L'IDENTIKIT - Ognuno potrà tracciarne l'identikit ideale e magari confrontarlo con il carattere dei candidati in lizza. Ma a questo profilo, secondo Ciampi, bisognerebbe che il Parlamento si ispirasse, e tiene a spiegarlo nella nota che a tarda sera formalizza il gran rifiuto e che spazza via settimane di trattative, manovre, illazioni, convulsioni, equivoci, depistaggi. Una scelta coerente con il suo ripetuto richiamo alla «dignità», che viene fatta risalire ad alcuni mesi or sono e che sarebbe stata intuibile tra le righe del suo «messaggio di commiato di fine anno».
«ORA VEDIAMO» - Certo, molti erano convinti che la riluttanza del presidente si sarebbe dissolta di fronte al pressing della politica e al fragile equilibrio scaturito dalle urne. Tanto che anche ieri, durante la mezza giornata trascorsa nella sua città, Ciampi è incalzato da una folla affettuosamente insistente. «Ora vediamo», risponde di prima mattina ai concittadini che lo attendono sotto casa e gli urlano «tieni duro, resta al Quirinale». «Siamo a Livorno, parliamo di Livorno», replica ai cronisti che lo pedinano a ogni passo.
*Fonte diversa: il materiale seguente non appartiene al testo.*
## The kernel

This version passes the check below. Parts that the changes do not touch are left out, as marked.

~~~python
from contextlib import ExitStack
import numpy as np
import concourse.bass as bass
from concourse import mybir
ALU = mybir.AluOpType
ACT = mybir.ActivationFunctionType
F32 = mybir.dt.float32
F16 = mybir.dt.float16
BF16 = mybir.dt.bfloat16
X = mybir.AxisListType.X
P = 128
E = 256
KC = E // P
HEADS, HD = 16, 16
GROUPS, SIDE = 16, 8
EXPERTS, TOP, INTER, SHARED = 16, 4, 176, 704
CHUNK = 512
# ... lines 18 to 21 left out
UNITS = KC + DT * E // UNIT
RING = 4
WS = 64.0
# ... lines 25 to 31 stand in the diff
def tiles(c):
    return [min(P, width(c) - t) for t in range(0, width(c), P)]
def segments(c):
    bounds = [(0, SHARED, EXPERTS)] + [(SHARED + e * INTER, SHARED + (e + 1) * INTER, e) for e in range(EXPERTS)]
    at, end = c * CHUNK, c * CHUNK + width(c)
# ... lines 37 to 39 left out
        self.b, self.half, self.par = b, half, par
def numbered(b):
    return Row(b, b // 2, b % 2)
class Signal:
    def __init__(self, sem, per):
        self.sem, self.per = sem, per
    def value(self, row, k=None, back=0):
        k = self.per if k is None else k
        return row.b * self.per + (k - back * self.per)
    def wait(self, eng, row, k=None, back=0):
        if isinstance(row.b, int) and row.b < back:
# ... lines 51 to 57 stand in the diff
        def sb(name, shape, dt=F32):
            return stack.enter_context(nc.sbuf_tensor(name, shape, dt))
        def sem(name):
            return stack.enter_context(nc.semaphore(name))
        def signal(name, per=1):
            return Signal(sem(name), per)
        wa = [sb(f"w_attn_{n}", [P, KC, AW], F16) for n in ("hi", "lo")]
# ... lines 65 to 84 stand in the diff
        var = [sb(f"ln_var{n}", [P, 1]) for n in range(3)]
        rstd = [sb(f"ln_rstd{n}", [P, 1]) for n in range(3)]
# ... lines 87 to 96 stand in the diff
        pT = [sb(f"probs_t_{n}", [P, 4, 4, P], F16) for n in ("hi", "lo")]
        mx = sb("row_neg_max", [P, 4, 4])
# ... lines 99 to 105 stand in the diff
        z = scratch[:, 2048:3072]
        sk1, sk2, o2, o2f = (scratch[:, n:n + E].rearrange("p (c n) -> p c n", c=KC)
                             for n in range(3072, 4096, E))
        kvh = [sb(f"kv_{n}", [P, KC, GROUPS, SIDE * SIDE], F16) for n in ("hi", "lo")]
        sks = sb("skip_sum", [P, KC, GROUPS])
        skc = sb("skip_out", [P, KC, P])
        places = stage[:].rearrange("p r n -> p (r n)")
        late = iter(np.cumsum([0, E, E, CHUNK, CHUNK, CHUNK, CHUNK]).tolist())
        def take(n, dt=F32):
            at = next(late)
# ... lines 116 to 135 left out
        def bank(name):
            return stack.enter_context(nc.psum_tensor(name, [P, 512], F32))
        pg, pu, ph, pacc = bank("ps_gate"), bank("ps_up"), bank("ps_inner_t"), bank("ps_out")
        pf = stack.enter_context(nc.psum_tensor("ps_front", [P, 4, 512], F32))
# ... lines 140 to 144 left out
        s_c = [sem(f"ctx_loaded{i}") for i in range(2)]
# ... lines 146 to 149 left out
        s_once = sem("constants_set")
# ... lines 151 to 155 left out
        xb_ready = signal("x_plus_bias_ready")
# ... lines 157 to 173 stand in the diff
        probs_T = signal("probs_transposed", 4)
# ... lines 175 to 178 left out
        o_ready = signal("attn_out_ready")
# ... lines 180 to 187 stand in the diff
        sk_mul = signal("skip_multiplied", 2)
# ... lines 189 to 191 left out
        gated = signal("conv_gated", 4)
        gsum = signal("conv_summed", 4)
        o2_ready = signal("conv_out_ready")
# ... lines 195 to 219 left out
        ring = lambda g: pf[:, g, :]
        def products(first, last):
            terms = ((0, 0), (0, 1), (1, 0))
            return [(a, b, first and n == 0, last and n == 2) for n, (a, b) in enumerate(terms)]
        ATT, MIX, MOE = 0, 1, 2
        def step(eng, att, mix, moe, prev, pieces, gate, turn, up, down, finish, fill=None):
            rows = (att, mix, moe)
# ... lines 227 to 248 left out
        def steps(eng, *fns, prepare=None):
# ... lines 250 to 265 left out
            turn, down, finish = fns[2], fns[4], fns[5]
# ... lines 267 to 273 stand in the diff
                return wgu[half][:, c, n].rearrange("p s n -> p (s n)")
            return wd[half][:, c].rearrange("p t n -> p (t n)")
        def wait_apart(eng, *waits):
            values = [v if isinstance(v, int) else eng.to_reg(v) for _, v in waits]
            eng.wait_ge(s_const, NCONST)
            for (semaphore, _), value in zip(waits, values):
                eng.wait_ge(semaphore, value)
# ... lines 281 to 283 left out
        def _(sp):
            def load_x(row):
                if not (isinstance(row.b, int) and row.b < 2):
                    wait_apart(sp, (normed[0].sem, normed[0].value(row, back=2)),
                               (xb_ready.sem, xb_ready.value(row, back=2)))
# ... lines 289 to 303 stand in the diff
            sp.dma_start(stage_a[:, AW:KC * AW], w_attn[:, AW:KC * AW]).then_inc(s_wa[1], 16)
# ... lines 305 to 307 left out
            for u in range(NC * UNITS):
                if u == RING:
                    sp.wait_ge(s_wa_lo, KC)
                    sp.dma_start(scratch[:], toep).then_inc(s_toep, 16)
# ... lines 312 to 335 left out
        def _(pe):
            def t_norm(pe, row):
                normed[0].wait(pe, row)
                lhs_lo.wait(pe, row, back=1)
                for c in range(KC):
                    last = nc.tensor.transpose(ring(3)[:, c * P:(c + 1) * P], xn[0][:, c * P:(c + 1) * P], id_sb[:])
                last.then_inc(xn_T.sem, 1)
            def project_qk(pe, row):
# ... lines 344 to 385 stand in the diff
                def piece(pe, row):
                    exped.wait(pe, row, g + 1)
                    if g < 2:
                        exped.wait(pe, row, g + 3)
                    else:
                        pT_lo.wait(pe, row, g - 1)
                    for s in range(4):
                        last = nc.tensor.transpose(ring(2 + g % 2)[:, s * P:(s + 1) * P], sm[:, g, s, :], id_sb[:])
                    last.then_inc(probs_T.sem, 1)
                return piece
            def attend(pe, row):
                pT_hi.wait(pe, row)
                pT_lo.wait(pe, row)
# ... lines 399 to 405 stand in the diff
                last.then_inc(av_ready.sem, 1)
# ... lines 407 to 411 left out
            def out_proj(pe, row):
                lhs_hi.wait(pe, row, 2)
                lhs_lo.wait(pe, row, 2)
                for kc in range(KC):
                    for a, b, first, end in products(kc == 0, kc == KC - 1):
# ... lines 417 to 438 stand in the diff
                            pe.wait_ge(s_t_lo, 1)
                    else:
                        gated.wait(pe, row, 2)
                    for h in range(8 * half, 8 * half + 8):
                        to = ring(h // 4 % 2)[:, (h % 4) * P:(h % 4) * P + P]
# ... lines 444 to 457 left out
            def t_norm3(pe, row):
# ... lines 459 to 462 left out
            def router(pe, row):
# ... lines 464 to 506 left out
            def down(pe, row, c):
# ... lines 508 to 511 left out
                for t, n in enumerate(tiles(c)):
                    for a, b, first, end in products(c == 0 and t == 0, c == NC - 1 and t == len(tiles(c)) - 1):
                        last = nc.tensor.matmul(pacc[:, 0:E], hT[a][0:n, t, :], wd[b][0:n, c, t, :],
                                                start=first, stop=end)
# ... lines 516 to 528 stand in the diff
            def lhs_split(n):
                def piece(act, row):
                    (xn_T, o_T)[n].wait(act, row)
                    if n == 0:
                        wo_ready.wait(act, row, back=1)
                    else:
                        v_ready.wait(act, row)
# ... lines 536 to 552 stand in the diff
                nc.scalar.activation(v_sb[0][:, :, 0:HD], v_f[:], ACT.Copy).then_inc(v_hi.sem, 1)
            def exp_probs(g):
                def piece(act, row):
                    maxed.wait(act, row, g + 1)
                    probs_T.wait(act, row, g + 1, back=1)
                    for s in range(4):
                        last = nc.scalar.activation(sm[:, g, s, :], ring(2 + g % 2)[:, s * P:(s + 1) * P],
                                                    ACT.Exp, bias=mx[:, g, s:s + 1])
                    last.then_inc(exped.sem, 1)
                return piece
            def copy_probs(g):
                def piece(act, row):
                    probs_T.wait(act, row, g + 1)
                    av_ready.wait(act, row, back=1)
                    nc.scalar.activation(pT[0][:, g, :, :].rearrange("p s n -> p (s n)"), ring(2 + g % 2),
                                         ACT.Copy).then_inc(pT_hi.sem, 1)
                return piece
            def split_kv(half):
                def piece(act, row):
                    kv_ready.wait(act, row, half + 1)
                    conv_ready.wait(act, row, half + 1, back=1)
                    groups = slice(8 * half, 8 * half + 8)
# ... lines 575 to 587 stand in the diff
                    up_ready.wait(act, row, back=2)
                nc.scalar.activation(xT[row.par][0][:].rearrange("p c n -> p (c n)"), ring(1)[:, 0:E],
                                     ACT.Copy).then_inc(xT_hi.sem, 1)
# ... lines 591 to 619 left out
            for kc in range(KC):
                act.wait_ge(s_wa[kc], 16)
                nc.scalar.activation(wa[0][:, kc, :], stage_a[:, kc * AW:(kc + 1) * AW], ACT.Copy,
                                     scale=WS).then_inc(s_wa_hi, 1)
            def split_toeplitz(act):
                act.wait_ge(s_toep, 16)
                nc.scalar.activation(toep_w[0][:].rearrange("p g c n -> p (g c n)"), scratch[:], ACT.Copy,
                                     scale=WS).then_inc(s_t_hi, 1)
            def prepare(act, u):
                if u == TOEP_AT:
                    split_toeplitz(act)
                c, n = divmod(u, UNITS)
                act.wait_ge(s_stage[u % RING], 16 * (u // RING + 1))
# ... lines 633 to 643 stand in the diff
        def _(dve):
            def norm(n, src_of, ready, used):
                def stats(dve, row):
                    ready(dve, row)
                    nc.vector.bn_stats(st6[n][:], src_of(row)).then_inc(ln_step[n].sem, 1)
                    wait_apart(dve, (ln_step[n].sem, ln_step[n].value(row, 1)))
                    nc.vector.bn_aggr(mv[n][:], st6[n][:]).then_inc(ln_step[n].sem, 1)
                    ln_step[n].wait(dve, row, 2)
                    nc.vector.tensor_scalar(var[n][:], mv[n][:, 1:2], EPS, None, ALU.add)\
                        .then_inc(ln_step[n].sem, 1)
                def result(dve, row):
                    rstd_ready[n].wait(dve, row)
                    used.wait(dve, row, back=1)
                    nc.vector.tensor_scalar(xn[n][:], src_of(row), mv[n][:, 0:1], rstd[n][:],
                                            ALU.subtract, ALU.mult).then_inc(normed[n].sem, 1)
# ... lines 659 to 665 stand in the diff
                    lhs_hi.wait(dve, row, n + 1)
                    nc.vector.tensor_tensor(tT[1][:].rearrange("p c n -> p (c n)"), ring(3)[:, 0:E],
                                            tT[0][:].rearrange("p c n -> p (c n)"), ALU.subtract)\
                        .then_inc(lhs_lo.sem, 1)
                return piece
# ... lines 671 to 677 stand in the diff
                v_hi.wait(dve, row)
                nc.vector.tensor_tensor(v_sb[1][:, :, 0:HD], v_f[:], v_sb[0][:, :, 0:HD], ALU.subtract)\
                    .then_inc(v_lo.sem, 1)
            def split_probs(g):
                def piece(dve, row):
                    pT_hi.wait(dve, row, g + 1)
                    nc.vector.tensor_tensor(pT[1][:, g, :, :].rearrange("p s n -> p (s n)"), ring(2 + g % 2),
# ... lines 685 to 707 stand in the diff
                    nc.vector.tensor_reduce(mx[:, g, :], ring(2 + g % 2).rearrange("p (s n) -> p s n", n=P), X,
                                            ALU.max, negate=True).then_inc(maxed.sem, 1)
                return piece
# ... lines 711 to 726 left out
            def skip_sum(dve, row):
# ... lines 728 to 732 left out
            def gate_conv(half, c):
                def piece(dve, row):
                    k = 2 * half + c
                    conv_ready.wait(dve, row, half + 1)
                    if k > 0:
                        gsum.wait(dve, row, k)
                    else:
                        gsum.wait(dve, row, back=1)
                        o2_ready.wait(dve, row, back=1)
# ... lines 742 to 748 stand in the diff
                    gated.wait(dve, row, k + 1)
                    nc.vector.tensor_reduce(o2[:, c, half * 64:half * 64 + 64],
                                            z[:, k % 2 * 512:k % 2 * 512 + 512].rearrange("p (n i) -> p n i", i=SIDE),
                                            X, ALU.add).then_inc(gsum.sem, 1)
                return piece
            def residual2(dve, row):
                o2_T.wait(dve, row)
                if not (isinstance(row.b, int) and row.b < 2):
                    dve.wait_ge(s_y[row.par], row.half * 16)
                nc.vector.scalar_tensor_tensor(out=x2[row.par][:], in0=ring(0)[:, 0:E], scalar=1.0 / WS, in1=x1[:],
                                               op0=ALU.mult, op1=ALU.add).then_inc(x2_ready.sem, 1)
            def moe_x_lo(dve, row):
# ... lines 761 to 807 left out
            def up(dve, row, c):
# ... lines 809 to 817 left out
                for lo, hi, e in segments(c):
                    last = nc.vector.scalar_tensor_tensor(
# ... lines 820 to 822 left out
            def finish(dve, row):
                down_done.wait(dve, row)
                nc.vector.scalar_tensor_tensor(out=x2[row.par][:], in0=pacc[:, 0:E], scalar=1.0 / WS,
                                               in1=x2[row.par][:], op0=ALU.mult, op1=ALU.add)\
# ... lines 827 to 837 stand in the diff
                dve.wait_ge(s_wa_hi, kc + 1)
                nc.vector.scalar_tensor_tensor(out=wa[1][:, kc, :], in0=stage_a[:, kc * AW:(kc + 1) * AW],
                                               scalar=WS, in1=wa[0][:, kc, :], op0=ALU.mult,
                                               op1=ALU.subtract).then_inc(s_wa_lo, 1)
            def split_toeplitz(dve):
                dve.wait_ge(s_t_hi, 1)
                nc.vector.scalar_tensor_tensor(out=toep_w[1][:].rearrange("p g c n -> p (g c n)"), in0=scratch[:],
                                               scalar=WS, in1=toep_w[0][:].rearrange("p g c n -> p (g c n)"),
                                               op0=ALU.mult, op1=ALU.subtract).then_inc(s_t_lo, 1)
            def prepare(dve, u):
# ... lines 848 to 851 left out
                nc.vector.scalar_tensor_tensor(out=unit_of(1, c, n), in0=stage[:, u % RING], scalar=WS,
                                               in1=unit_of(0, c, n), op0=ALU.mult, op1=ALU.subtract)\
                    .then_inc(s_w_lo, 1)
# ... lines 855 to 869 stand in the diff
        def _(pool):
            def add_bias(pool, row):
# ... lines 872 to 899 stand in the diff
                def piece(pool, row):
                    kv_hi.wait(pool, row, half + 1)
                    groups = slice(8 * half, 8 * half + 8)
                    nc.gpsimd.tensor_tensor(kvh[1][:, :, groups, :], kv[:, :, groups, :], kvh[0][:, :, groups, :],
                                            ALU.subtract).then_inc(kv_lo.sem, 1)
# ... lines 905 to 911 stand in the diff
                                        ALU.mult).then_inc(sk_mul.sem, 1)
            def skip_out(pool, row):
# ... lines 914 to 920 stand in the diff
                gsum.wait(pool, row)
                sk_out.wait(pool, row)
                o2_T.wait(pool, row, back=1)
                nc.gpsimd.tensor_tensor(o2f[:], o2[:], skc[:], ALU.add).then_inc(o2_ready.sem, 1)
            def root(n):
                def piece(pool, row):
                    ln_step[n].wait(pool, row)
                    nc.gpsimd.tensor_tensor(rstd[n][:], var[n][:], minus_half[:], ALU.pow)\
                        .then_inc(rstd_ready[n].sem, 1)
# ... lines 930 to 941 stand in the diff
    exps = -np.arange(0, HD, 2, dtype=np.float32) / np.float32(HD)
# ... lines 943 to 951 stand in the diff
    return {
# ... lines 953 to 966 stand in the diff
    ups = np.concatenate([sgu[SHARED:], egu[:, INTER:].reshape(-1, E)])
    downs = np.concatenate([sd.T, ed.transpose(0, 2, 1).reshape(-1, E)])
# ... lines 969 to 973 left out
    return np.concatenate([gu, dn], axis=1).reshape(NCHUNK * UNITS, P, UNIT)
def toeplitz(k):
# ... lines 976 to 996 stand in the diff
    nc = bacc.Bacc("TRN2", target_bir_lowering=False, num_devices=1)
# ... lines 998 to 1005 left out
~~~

Un preludio dell' outing serale da Roma se lo concede alle 11.30 in prefettura, quando parla con orgoglio del proprio imprinting di livornese e rivendica «schiettezza e spirito franco».
CENTRALINI INTASATI - Insomma: non può lasciare che il suo nome corra come quello di un qualsiasi altro candidato, che entri ed esca da logoranti «rose» di papabili, che qualcuno si permetta di usarlo nel mercato del voto. E non può consentire che il proprio silenzio sia interpretato come un assenso. Se non ha parlato prima - dicono i consiglieri - è perché ha atteso di non avere più adempimenti istituzionali da compiere, un traguardo segnato dalla convocazione delle assemblee per l'8 maggio. Per cui, dopo un veloce viaggio di ritorno al Quirinale, a metà pomeriggio convoca lo staff, rilegge il comunicato pronto da tempo, ci aggiunge «profondi ringraziamenti per le molteplici dichiarazioni» in favore della sua rielezione e i giudizi positivi sul suo operato «quale garante dell'unità nazionale e custode dell'ordine costituzionale» e fa diffondere il testo. Pochi minuti e il centralino del Palazzo è intasato di telefonate, mentre centinaia di email si rincorrono sul sito Internet della presidenza.
Chiamano in tanti, e un po' lo commuovono. Amici e sconosciuti. Gente comune e politici. Ma, per il momento, non Prodi né Berlusconi, già impegnati in una partita che d'ora in avanti si giocherà su altri personaggi.